Optimizing Agent Workflows for Modern LLMs
Writing effective agent skills requires deep knowledge of prompt engineering. With the release of advanced reasoning models like Claude 3.5 Sonnet, ChatGPT o1, and DeepSeek-V3, prompt templates must focus on structured thinking. Developers are encouraged to use XML tags (e.g., <thought>, <context>, and <rules>) to isolate execution boundaries. Standardized prompts prevent agents from suffering from context drift, ensuring that long-running tasks remain aligned with the initial system parameters.
Exploring by SOC Occupations and Creator Profiles
What makes SkillMD unique is its taxonomy. Instead of simple text search, we parse and organize files according to the Standard Occupational Classification (SOC) system. This means you can discover skills written for Computer and Mathematical roles, Business and Financial operations, Legal, Design, and and Educational Instruction fields. By tracking creator profiles, developers can study how different teams organize their custom instructions, compare version updates, and fork public configs for specialized enterprise use cases.
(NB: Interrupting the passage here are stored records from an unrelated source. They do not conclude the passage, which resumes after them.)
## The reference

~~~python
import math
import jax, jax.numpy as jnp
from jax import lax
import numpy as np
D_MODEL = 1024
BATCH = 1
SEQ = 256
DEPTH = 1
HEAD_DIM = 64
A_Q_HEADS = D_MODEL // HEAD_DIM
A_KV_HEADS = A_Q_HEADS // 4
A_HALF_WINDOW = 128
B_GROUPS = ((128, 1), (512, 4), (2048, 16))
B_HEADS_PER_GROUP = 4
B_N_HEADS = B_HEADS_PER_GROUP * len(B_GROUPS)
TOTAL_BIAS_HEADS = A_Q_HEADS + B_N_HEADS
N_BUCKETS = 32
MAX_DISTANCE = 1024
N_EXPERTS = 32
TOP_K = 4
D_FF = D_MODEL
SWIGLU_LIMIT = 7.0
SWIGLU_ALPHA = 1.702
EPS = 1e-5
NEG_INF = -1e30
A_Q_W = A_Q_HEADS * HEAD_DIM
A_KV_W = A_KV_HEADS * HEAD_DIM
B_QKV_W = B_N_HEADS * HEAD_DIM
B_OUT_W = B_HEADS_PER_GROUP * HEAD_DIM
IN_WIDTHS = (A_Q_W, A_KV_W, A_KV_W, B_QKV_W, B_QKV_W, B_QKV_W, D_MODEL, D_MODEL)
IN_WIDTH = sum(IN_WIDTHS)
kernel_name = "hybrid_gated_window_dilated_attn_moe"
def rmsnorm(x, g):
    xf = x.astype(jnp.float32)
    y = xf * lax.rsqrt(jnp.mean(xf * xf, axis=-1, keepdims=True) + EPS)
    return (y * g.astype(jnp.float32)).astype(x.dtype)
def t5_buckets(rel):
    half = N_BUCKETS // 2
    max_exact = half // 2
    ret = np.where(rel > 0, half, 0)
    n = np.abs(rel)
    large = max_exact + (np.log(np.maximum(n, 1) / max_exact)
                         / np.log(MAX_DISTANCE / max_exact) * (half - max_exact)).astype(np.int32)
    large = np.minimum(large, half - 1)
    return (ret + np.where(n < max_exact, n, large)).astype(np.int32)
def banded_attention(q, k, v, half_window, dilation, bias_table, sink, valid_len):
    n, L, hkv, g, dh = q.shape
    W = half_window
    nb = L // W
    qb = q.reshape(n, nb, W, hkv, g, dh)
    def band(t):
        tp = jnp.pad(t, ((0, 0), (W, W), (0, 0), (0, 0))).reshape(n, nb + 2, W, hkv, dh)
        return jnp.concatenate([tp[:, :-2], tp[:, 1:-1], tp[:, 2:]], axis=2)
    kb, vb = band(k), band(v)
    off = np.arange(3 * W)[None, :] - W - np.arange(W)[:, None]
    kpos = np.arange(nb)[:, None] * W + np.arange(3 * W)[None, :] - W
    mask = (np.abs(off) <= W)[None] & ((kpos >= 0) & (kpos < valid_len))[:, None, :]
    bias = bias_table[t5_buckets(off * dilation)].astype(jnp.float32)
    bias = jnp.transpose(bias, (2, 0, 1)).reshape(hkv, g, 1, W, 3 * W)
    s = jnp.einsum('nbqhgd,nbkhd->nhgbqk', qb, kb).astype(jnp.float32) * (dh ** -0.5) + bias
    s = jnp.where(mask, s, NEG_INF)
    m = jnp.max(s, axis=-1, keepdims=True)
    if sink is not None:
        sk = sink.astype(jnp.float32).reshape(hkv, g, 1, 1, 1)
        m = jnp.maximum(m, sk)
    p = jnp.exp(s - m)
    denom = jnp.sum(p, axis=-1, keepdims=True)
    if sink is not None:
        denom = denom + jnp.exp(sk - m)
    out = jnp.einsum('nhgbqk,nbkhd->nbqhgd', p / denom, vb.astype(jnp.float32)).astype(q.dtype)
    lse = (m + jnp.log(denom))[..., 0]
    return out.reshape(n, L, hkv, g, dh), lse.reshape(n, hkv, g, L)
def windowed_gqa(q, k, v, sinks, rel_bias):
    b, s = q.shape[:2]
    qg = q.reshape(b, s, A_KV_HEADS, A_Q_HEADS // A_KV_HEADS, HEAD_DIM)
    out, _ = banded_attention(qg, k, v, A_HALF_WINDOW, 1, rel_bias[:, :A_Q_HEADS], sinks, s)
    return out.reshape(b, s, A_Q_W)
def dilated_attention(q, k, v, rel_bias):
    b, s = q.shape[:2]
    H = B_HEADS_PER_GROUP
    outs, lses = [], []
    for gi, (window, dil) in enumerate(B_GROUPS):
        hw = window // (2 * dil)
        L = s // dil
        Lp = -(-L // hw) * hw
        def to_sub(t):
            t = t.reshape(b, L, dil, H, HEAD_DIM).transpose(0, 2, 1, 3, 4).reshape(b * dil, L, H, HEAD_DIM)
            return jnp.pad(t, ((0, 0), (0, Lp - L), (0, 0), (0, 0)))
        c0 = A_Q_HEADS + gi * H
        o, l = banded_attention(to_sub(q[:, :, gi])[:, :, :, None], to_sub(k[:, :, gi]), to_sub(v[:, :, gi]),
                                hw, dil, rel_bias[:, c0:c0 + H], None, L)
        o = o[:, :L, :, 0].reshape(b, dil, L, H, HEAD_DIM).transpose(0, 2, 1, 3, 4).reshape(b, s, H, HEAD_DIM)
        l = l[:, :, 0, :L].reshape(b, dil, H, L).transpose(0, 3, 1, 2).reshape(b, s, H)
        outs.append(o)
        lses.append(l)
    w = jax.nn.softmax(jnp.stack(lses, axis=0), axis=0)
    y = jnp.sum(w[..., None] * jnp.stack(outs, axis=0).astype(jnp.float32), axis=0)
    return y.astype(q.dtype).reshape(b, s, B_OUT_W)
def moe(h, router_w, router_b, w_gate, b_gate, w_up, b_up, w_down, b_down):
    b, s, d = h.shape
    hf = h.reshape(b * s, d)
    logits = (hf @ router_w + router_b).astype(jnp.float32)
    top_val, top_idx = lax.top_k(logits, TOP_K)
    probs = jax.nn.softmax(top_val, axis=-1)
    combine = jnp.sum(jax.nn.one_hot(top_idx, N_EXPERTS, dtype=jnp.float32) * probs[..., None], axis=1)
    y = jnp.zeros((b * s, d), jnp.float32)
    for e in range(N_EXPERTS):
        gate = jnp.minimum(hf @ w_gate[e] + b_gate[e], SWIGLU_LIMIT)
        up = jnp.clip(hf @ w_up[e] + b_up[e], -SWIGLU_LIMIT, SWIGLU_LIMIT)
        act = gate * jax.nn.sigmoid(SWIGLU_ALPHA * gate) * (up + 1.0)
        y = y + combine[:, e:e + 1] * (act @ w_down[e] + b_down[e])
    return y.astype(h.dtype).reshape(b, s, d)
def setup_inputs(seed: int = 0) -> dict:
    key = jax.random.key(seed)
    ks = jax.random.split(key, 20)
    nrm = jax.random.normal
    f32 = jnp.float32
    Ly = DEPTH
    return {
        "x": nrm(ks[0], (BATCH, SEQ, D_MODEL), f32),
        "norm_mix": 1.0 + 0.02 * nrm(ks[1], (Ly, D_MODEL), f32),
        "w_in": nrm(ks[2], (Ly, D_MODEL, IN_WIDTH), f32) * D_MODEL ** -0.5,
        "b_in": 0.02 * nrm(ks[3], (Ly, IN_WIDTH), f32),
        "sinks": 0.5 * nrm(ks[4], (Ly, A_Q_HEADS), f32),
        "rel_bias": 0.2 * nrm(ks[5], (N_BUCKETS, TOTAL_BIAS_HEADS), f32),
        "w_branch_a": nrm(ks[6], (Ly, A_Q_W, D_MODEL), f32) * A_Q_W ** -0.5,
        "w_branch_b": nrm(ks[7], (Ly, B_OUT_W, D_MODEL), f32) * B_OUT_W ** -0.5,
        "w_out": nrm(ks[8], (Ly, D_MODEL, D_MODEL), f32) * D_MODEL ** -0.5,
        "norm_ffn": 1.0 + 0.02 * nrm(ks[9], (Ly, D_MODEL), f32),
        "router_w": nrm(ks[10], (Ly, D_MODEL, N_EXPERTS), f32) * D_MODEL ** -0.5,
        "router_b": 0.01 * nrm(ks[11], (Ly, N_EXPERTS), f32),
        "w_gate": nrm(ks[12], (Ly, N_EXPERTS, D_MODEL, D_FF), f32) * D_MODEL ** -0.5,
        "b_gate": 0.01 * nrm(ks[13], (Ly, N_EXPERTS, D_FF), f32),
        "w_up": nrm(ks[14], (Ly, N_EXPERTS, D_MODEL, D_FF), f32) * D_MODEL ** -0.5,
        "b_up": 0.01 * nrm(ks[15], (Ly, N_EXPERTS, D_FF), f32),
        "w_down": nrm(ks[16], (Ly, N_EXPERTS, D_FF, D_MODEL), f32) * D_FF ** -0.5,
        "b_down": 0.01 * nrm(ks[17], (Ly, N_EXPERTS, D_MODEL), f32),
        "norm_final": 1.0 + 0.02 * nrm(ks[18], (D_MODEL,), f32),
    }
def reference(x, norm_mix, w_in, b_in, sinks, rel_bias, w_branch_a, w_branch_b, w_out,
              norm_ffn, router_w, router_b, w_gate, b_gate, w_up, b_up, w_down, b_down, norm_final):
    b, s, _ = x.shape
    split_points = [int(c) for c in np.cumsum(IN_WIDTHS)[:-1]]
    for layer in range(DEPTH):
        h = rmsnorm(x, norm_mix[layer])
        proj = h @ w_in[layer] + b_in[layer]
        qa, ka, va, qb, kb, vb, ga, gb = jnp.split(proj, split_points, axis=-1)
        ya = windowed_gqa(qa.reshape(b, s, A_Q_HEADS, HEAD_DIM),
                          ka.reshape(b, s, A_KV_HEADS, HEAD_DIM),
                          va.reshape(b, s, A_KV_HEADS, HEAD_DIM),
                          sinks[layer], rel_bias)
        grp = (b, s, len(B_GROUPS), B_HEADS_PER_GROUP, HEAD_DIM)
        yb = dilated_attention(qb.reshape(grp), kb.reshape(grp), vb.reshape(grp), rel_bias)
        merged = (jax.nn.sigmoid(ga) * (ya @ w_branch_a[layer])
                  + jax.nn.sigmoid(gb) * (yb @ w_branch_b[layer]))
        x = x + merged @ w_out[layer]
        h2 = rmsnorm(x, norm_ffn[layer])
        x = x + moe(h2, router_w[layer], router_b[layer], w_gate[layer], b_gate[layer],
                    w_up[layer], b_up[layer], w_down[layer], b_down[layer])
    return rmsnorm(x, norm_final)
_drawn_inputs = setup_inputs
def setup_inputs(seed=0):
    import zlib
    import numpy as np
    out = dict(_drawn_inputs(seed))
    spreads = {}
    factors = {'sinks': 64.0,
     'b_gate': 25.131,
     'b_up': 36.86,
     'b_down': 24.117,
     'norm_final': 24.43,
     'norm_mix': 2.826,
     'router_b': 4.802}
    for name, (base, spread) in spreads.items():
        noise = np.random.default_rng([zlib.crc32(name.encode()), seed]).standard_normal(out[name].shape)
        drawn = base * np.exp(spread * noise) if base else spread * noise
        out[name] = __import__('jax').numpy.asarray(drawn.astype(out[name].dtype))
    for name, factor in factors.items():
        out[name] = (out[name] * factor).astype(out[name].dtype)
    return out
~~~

SkillMD operates as a high-performance index running on a fast Go backend and a highly responsive Astro SSR frontend. All search queries execute in milliseconds, featuring smart debouncing to prevent multiple API requests while keeping user data secure. Join our community of developers to standardize your AI agent instructions and optimize your LLM prompting workflows today.
Frequently Asked Questions
A practical guide to agent skills: what they are, how to inspect them, and how SkillMD helps you explore the ecosystem.